Pontos positivos e limitações
O ponto mais forte do DMARC e ser um padrão aberto, gratuito e suportado por todos os grandes provedores de e-mail (Gmail, Outlook, Yahoo, etc.). Não depende de nenhum fornecedor específico.
Os relatórios agregados são valiosos para descobrir serviços esquecidos que enviam e-mail pelo seu domínio e para detectar ataques de spoofing em tempo real.
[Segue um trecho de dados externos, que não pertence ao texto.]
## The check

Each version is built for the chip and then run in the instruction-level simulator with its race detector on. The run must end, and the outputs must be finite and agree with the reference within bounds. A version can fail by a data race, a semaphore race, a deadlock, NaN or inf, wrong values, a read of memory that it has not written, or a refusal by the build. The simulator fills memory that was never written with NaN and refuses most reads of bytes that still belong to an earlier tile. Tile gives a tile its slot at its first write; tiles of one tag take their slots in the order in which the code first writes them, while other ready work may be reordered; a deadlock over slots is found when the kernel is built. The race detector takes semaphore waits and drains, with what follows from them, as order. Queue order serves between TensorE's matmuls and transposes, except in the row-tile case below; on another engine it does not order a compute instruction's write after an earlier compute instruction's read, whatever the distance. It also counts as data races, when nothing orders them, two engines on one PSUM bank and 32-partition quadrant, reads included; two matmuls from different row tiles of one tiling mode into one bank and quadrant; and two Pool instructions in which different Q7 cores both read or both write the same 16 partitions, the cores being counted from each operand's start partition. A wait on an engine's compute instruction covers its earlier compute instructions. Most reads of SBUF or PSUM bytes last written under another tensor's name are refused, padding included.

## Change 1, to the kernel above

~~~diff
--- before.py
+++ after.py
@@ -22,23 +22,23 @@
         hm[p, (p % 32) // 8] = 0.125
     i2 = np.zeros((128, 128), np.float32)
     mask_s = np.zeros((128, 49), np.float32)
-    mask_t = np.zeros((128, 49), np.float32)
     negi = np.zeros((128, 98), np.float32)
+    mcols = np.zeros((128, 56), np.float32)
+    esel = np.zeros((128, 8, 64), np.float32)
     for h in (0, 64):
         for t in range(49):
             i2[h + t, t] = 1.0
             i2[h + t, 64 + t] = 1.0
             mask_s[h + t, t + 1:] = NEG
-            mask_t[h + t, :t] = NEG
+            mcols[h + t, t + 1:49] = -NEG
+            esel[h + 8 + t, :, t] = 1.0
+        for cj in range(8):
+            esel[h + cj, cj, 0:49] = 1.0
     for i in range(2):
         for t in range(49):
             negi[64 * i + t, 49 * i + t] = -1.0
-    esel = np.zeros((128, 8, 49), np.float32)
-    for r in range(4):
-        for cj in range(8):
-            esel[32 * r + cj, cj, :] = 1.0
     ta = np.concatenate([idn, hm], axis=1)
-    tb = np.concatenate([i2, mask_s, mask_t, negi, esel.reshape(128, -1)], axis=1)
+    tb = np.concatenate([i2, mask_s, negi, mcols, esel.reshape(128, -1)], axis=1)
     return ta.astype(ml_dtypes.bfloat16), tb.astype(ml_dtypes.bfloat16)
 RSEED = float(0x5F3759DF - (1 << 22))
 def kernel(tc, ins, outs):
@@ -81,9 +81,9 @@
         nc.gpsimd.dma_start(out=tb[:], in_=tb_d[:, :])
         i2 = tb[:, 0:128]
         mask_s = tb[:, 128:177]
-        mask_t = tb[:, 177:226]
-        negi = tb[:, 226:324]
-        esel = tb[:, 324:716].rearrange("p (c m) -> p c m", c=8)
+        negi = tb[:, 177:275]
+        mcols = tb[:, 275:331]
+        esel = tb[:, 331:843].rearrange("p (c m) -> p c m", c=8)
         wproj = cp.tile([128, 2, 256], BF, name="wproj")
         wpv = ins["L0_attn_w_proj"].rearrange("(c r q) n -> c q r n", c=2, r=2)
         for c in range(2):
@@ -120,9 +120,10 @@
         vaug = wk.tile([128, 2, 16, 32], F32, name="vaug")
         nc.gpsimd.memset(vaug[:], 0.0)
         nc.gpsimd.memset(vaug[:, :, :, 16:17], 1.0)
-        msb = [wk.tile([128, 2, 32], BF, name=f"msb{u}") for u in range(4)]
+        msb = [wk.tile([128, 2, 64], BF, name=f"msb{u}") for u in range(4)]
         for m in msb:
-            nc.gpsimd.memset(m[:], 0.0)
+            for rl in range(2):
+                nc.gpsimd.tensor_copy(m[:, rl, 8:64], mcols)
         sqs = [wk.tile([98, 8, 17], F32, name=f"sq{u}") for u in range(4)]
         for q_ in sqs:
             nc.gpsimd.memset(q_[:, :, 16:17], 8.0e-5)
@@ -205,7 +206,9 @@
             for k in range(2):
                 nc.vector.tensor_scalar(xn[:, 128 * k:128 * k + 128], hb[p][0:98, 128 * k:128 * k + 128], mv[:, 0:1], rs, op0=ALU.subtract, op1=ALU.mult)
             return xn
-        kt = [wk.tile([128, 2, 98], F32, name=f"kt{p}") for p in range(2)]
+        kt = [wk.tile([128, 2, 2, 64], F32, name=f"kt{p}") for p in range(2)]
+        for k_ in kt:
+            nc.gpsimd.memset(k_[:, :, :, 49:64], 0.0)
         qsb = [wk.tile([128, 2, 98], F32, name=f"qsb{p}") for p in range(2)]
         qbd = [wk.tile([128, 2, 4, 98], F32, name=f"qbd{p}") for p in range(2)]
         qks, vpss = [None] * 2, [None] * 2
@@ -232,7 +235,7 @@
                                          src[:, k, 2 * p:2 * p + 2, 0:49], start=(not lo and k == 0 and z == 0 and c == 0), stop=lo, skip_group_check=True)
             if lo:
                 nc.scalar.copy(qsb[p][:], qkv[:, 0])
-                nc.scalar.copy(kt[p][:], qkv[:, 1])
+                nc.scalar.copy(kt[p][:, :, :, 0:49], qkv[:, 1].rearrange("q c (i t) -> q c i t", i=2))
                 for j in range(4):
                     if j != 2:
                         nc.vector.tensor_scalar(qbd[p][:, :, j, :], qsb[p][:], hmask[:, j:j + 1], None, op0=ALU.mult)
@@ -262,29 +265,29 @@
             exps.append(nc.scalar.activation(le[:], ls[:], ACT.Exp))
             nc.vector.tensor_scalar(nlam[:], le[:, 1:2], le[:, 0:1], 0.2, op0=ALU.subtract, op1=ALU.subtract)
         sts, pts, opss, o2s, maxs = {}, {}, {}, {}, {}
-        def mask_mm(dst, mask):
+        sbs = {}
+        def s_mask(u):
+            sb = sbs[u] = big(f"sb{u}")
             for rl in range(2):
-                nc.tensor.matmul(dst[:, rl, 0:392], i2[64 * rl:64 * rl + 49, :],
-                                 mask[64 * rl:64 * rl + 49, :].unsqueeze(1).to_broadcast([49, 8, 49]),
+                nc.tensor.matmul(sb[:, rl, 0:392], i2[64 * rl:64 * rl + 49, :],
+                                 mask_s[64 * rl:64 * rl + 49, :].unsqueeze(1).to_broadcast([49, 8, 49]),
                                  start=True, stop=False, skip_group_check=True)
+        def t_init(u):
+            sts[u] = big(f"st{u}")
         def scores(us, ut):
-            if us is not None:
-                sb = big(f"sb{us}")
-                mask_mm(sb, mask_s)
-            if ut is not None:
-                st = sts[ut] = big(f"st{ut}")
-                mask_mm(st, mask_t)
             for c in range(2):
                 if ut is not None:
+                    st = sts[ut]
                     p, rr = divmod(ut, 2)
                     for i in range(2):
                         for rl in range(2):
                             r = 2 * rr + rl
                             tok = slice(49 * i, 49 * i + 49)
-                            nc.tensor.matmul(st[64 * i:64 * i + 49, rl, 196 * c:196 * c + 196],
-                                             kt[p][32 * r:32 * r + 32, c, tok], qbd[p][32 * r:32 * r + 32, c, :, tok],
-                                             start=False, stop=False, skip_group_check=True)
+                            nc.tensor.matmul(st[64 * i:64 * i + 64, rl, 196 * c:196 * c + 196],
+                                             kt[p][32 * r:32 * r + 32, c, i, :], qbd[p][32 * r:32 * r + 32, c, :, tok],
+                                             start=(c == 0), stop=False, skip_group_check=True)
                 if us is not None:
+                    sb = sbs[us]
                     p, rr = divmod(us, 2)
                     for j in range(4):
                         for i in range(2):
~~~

As limitações existem. DMARC não protege contra e-mails enviados de domínios parecidos (lookalike domains), como startup-br.com em vez de startup.com.br. Para isso, você precisaria registrar variantes do domínio ou usar serviços de monitoramento de marca.
O maior risco ao ativar DMARC e bloquear e-mails legítimos. Uma newsletter, um sistema de CRM ou um parceiro de integração que não esta no SPF vai parar de entregar e-mails sem aviso. Mapeie TODOS os serviços antes de ativar p=reject.
Casos de uso reais
DMARC serve para qualquer organização com domínio de e-mail, mas o impacto e especialmente alto em alguns cenários:
- E-commerce e fintechs: clientes recebem e-mails falsos de confirmação de pedido ou alerta de transação. Com DMARC reject, esses e-mails de phishing não chegam na caixa de entrada.
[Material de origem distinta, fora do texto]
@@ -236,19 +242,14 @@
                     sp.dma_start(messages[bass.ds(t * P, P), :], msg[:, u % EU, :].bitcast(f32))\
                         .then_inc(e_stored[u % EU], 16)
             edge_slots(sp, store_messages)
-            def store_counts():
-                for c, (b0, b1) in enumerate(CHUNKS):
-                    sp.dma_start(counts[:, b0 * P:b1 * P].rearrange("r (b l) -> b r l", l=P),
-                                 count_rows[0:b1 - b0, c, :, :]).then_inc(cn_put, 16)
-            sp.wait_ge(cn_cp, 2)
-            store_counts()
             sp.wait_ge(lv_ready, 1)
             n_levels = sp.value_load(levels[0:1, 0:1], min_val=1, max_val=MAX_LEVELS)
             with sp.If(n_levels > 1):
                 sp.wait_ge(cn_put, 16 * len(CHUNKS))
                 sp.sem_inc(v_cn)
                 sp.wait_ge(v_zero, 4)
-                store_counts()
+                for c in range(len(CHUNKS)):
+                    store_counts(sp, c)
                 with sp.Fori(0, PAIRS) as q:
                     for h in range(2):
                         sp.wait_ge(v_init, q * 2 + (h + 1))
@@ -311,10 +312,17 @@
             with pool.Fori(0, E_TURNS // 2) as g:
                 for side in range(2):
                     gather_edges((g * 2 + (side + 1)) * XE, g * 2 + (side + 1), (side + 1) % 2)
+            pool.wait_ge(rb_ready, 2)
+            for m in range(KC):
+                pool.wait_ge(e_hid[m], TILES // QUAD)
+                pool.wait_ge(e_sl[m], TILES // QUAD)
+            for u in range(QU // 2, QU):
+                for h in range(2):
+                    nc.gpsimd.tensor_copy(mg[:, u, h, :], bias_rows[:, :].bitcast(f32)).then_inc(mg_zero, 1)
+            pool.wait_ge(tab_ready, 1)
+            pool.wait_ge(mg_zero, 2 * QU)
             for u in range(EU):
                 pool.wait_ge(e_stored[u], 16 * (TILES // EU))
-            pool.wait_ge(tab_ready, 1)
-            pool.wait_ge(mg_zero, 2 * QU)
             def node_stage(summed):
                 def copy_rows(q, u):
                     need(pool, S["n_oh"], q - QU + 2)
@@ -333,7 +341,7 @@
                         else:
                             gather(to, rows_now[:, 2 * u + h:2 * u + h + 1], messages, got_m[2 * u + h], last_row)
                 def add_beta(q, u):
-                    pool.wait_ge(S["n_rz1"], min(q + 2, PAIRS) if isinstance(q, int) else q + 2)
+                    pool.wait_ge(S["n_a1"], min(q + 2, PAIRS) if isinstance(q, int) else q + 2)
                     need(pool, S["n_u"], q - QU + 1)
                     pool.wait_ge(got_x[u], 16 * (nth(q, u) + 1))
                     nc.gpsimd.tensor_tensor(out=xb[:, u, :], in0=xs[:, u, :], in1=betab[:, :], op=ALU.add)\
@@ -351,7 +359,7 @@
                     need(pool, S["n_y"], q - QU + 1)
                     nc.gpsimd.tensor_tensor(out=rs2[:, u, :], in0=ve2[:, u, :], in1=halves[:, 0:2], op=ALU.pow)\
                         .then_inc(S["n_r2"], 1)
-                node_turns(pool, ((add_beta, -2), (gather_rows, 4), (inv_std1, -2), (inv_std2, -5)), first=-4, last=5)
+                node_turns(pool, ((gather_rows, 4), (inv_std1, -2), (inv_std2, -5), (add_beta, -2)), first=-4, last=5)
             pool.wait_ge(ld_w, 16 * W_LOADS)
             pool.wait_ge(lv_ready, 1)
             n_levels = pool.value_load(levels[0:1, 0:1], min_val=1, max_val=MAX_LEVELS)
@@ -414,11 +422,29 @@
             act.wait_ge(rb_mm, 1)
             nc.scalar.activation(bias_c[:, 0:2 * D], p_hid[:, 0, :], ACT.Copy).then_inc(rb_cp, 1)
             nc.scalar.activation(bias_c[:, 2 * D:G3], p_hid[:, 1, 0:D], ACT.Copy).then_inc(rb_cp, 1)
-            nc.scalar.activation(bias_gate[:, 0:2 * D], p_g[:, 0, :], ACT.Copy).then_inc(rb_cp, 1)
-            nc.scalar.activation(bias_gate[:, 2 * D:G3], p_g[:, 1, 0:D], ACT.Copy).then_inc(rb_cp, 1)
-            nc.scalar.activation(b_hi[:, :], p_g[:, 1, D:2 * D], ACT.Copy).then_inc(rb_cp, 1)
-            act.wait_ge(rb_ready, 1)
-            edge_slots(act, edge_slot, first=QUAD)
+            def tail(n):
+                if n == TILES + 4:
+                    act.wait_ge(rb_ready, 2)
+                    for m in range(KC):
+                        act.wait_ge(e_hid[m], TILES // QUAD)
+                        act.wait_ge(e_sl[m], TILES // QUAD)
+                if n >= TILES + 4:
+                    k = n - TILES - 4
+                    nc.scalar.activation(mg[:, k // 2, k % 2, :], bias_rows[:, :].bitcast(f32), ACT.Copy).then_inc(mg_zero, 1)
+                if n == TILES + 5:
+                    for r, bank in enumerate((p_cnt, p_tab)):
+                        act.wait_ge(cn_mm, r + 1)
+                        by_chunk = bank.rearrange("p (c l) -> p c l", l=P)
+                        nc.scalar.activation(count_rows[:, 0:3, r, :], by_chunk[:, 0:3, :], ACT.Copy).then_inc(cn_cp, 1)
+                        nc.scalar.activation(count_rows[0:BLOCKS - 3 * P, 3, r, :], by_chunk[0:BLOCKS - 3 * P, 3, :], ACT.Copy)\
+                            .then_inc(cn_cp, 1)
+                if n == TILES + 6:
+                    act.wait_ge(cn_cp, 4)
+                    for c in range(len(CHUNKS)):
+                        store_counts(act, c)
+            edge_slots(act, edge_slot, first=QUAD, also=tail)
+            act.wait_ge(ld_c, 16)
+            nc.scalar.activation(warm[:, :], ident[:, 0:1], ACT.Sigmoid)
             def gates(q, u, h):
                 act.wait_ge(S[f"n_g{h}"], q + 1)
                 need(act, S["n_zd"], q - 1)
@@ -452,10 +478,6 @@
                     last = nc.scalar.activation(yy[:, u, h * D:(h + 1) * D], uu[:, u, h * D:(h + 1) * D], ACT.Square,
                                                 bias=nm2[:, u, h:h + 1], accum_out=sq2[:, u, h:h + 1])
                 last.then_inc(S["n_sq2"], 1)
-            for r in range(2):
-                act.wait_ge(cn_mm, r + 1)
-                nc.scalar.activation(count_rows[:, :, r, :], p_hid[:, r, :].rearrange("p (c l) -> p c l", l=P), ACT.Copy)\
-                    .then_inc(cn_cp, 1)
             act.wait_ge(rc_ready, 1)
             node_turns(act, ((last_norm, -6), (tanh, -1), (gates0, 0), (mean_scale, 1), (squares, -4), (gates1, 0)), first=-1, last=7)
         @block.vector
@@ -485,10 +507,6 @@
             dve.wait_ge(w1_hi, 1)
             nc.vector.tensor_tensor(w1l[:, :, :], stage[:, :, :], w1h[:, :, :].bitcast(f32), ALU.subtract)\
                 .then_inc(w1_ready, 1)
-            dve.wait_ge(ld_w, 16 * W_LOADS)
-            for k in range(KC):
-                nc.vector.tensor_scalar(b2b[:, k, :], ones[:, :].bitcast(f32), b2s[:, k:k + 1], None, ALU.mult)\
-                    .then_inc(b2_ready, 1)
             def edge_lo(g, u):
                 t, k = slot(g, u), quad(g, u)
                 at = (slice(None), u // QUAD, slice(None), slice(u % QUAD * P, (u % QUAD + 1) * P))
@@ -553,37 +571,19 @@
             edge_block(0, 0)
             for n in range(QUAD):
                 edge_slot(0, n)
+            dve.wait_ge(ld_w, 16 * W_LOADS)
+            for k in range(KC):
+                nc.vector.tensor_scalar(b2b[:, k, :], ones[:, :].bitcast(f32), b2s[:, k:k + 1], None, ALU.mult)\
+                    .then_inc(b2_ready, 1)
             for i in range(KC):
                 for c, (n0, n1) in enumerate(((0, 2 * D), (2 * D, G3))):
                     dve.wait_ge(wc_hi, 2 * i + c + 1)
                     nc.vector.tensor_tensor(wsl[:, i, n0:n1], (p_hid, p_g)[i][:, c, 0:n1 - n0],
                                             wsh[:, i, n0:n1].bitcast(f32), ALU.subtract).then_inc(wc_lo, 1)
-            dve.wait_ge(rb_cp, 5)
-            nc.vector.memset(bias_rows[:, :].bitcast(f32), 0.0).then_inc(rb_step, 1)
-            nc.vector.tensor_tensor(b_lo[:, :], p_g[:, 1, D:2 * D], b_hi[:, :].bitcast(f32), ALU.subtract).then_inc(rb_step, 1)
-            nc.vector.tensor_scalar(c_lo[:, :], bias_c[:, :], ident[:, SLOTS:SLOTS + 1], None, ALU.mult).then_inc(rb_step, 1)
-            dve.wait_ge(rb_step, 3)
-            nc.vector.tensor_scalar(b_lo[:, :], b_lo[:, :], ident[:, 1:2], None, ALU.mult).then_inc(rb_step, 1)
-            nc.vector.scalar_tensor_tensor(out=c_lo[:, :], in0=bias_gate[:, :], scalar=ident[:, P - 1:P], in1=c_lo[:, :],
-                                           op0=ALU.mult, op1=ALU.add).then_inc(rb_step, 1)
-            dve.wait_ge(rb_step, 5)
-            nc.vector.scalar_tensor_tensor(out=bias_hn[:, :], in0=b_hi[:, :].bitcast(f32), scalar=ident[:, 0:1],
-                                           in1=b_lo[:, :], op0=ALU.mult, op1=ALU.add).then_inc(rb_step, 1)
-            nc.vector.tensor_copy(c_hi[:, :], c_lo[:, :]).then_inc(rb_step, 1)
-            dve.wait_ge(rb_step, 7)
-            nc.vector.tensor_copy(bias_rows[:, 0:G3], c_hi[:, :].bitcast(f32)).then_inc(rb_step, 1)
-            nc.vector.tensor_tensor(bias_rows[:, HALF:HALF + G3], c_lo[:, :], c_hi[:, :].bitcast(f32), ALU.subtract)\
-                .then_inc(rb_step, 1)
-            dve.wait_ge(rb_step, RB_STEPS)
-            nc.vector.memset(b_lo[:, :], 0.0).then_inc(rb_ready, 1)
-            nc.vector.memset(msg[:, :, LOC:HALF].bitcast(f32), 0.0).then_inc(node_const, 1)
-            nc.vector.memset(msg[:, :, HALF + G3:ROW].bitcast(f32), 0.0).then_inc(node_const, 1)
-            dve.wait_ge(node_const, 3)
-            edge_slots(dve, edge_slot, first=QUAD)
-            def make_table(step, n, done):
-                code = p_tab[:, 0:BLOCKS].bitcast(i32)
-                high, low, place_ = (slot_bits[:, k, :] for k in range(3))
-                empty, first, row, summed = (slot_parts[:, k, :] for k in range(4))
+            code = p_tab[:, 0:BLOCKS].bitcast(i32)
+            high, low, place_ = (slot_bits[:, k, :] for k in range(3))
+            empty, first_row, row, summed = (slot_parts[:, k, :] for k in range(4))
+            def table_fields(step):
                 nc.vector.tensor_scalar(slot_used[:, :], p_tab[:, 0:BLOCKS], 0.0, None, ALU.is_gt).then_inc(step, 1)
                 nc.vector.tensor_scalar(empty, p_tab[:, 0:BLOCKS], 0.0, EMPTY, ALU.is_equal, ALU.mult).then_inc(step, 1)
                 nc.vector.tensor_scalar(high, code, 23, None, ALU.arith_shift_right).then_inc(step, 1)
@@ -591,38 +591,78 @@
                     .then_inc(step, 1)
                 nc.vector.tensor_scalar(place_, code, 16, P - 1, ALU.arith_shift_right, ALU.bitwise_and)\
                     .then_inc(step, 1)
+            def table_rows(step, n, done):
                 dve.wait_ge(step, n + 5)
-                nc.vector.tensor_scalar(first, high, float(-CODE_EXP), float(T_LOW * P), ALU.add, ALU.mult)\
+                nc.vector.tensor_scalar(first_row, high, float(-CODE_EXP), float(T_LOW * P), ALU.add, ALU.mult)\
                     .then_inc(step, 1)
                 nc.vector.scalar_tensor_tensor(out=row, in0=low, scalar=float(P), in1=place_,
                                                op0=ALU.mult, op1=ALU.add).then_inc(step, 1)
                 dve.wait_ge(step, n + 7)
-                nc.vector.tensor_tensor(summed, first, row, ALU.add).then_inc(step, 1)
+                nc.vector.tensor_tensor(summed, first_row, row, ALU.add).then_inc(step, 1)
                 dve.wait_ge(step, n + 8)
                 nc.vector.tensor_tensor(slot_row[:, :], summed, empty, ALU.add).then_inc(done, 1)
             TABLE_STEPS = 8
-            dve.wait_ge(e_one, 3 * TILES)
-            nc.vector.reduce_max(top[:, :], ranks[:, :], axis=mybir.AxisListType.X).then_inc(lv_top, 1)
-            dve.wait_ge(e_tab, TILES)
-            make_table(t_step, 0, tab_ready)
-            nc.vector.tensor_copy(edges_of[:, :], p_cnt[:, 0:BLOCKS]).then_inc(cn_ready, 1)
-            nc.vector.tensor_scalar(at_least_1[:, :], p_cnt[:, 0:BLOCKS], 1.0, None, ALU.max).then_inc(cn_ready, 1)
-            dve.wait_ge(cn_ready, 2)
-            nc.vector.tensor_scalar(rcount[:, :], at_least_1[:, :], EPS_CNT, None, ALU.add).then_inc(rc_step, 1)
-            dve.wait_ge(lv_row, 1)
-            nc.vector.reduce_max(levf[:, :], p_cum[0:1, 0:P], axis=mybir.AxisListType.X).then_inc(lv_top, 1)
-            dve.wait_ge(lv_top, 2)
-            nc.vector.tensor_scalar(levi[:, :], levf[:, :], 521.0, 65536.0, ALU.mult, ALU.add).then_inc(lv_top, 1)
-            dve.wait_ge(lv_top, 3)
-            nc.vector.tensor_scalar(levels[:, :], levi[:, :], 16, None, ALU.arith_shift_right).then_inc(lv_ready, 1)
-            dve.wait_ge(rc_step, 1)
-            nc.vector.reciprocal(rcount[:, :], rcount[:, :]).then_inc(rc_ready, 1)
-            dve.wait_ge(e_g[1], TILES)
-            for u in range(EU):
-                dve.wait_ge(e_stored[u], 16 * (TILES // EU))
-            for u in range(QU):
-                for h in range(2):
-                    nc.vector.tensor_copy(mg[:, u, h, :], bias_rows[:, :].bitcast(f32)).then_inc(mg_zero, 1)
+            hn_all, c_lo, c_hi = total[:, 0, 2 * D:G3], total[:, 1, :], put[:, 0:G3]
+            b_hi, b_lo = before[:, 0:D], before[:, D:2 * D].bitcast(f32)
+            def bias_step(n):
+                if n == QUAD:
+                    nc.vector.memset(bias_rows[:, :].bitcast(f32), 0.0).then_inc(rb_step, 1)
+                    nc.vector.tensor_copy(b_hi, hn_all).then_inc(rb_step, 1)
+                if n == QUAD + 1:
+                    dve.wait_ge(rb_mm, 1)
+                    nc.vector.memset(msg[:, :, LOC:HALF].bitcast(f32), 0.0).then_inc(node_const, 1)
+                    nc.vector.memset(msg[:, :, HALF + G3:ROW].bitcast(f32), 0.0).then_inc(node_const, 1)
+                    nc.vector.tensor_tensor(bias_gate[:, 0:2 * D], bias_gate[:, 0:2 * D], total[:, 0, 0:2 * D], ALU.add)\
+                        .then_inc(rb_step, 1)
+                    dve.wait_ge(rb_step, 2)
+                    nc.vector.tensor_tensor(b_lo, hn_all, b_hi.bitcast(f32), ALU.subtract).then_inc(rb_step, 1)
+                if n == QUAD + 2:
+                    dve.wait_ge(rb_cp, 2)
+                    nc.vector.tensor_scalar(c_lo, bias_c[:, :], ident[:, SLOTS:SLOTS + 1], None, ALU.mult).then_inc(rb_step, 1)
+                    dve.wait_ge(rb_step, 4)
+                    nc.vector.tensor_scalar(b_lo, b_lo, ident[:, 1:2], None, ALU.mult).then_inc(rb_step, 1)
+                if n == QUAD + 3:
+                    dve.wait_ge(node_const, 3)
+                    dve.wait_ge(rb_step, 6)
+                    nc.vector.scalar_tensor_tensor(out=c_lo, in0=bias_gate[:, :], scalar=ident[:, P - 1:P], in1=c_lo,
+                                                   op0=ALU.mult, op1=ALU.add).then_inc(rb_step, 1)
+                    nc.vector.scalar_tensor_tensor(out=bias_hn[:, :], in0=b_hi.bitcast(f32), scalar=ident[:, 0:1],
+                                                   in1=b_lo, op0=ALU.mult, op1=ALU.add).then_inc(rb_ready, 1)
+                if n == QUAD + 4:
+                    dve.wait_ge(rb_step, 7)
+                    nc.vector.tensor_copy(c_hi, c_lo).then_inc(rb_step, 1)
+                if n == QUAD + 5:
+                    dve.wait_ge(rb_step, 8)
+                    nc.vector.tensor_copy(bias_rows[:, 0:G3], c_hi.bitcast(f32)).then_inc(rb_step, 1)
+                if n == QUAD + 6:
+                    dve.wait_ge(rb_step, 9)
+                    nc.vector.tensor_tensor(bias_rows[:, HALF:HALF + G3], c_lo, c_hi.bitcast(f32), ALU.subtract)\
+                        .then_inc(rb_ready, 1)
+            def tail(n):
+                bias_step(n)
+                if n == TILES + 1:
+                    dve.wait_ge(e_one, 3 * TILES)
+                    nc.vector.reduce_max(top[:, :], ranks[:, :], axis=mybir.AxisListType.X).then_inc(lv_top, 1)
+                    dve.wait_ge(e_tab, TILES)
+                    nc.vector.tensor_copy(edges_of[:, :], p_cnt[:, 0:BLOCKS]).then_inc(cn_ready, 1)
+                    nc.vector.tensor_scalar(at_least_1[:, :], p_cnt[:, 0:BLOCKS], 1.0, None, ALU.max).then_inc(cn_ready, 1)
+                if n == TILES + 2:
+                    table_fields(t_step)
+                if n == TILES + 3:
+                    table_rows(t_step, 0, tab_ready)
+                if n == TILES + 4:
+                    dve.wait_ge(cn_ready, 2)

- Empresas B2B: fornecedores recebem e-mails falsos de mudança de conta bancaria. Um dos golpes mais comuns no Brasil. DMARC bloqueia a falsificação do domínio interno.
- SaaS com e-mails transacionais: sistemas que enviam e-mails via SendGrid, Resend ou AWS SES precisam do SPF e DKIM configurados para que o DMARC funcione sem bloquear o sistema.
- Desenvolvedores e freelancers: mesmo com um domínio pessoal, vale ativar DMARC para evitar que seu nome seja usado em spam ou phishing, o que prejudica a reputação do domínio.
Dicas e boas práticas
Use uma ferramenta de análise de relatórios DMARC para não ter que ler XMLs na mao. Serviços como DMARC Analyzer, Postmark DMARC (gratuito) ou dmarcian transformam os relatórios em dashboards visuais.
Adicione o parâmetro sp=reject ao seu registro DMARC para que a política se aplique também aos subdominos do seu domínio. Sem ele, mail.suaempresa.com.br não e protegido automaticamente pela política do domínio pai.
Valide sua configuração usando ferramentas online como MXToolbox ou Mail Tester. Elas mostram se SPF, DKIM e DMARC estão corretos antes de você esperar os relatórios chegarem.
Um domínio só pode ter um registro SPF. Se você tem vários provedores de e-mail, todos precisam estar no mesmo registro usando include:. Registros SPF duplicados causam falha na validação.
Vale a pena?
Sim, sem duvida. A configuração leva de 30 minutos a algumas horas dependendo da complexidade dos seus serviços de e-mail, e o beneficio e permanente: seu domínio para de ser usado como arma de phishing.
Para quem tem e-commerce, SaaS, empresa com e-mails corporativos ou qualquer domínio que clientes confiam, DMARC e obrigatório. Gmail e Yahoo já exigem SPF e DKIM para remetentes de alto volume desde 2024 -- DMARC e o próximo passo natural.
O próximo passo: acesse MXToolbox, verifique se seu domínio já tem SPF e DKIM, e adicione o registro DMARC com p=none para começar a monitorar. Em um mes você terá dados suficientes para decidir se ativa o bloqueio completo.